The success of their theology left a crusading imprint on writers who ostensibly rejected the Protestant work-ethic: even a writer as dismissive of conventional mores as Alexander Trocchi still launched a ‘revolutionary’ programme, Sigma, ‘the Invisible Insurrection in a Million Minds’. The idea that the world could be changed, and that there was an artistic duty to do so, unites such diverse writers and thinkers as Geddes, Buchan and MacDiarmid. Art for art’s sake was never sufficient. Scottish forms of rebellion – most notably, drunkenness – reacted against ‘Calvinist’ austerity, but, by self-consciously behaving ‘badly’, left its moral dominance intact. Take, for example, James Boswell, whose every sexual escapade was immediately followed by earnest bleats for forgiveness. Even the characters in such contemporary works as Trainspotting and Morvern Callar, who are sexually and chemically explorative, have a sense of moral code. Their escapes are desperate, not decadent.
Many of the themes associated with decadence were similarly stymied by the Kirk. There’s more than an element of truth in the old joke that the Church of Scotland disapproves of sex standing up for fear it might lead to dancing. Scotland did have a nascent theatrical tradition – indeed, John Knox himself saw a play where an actor played Knox – but a Puritan element found fault even with a play as numbingly moral as the Rev. Home’s Douglas. The revival of theatre in the 20th century conformed to the crusading ethic;
with politically explicit works such as 7:84’s The Cheviot, The Stag and the Black, Black Oil, or Communicado’s Jock Tamson’s Bairns. For an aspiring poet of the 1890s, there were very few chorus girls to woo.
Certain ‘ostentations’, such as cosmetics, gourmet foods and dilettantism, were indubitably frowned on by the Church; but, as importantly, the Scottish economy was such that there were fewer opportunities for conspicuous consumption. A Marxist reading of the curious absence of decadence might suggest the notion that both fiscally and by moral inclination, Scotland had no leisure class.

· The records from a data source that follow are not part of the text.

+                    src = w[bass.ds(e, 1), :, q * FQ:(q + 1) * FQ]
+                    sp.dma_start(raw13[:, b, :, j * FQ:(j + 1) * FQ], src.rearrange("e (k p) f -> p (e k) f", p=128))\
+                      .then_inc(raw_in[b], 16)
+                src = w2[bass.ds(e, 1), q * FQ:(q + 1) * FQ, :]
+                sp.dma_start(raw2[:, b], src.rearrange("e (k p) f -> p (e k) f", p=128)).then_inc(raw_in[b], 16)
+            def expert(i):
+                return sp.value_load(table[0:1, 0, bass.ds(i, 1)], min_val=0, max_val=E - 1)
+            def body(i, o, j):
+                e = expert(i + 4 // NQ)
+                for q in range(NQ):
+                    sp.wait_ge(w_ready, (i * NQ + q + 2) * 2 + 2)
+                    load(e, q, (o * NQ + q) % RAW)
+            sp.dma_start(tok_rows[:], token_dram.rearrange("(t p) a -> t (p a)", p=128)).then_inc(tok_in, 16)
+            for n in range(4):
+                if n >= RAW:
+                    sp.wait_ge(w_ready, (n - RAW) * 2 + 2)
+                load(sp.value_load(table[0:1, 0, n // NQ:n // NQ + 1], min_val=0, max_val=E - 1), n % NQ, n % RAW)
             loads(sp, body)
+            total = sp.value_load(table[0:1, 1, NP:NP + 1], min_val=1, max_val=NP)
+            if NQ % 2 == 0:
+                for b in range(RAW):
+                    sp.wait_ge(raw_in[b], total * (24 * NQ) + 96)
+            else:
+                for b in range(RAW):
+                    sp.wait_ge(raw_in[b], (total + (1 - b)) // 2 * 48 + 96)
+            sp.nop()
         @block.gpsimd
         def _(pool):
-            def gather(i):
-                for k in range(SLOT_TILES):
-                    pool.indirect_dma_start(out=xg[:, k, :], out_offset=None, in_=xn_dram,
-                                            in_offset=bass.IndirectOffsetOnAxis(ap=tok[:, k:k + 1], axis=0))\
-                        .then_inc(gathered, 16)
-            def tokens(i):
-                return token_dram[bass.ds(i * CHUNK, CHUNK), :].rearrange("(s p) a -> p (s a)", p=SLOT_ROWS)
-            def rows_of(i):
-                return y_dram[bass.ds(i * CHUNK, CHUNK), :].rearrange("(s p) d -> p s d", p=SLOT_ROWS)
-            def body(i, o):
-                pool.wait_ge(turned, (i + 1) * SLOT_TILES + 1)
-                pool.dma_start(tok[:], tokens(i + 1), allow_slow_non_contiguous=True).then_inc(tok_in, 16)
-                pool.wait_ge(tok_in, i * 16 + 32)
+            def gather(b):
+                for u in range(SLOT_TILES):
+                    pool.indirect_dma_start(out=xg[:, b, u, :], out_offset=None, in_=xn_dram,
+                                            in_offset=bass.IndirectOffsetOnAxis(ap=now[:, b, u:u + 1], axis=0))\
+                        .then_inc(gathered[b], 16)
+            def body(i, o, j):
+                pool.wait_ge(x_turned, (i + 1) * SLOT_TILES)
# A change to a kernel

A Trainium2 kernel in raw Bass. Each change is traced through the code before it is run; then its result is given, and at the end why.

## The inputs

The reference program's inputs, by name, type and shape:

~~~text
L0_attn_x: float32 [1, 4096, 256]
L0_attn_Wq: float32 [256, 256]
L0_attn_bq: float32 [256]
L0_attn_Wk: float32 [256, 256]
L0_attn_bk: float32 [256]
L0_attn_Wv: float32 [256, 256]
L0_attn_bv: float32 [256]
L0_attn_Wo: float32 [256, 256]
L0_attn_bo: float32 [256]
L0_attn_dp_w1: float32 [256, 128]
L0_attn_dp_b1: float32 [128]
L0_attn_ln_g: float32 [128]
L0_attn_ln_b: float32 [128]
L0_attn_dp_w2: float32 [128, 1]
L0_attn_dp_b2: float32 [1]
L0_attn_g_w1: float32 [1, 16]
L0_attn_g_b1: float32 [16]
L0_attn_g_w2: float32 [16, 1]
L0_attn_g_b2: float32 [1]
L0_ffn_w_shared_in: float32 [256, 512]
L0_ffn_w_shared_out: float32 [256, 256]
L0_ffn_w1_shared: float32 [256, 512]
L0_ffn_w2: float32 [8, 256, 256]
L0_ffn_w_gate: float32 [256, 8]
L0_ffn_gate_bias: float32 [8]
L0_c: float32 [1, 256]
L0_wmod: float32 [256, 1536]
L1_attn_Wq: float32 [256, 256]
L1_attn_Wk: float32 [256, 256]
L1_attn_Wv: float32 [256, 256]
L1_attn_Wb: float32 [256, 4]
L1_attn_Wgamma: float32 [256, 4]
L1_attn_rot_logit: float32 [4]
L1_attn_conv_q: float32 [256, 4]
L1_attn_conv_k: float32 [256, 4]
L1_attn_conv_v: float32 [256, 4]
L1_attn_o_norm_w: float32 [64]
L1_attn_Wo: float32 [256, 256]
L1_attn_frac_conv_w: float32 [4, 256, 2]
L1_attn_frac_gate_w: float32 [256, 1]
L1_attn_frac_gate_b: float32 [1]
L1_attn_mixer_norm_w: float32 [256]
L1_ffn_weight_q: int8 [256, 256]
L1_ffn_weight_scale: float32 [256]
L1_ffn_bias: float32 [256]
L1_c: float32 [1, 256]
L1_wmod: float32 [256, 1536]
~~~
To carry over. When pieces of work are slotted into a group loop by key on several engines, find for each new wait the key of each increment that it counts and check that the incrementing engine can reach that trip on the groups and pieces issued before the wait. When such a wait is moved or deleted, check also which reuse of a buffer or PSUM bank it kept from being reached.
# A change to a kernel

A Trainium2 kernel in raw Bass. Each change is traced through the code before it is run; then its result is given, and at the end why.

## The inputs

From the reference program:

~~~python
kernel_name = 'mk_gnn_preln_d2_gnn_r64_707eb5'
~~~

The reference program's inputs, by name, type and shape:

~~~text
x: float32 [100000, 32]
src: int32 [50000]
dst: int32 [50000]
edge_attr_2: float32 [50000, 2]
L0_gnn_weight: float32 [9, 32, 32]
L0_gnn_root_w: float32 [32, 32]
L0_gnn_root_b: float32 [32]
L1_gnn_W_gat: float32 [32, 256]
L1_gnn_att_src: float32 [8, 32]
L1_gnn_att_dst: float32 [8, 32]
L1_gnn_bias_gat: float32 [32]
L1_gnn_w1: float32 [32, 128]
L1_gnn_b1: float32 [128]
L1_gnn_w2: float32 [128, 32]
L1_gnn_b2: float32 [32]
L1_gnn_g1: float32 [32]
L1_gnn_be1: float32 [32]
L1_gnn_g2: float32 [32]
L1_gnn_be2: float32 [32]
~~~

Across this predominantly dreich landscape, a few isolated figures gleam. Thomas de Quincey (1785–1859) may have been the ‘English Opium Eater’, but he spent more than half his life in Edinburgh: usually, it must be said, impecuniously. He contributed to Noctes Ambrosianae, the irreverent satire in Blackwood’s Magazine; a highlight of which is the description of James Hogg’s experimentation with opium. Another, briefer, guest was the ‘Great Beast’, Aleister Crowley (1875–1947), who quit Welwyn Garden City for a retreat on the banks of Loch Ness before relocating to Sicily.
Indigenous Scots, if they were inclined to bohemian pursuits, tended to explore this fascination outside of Scotland. John Davidson (1857–1909) is known now, if at all, for ‘Thirty Bob a Week’, which inspired T S Eliot. He was, however, a contributor to The Yellow Book, a chronicler of the demimonde in Fleet Street Eclogues, and the author of a series of remarkable, rebellious Testaments. The gloriously hedonistic Norman Douglas (1868–1952), author of South Wind, is most closely associated with the Mediterranean, not his Aberdeenshire birthplace.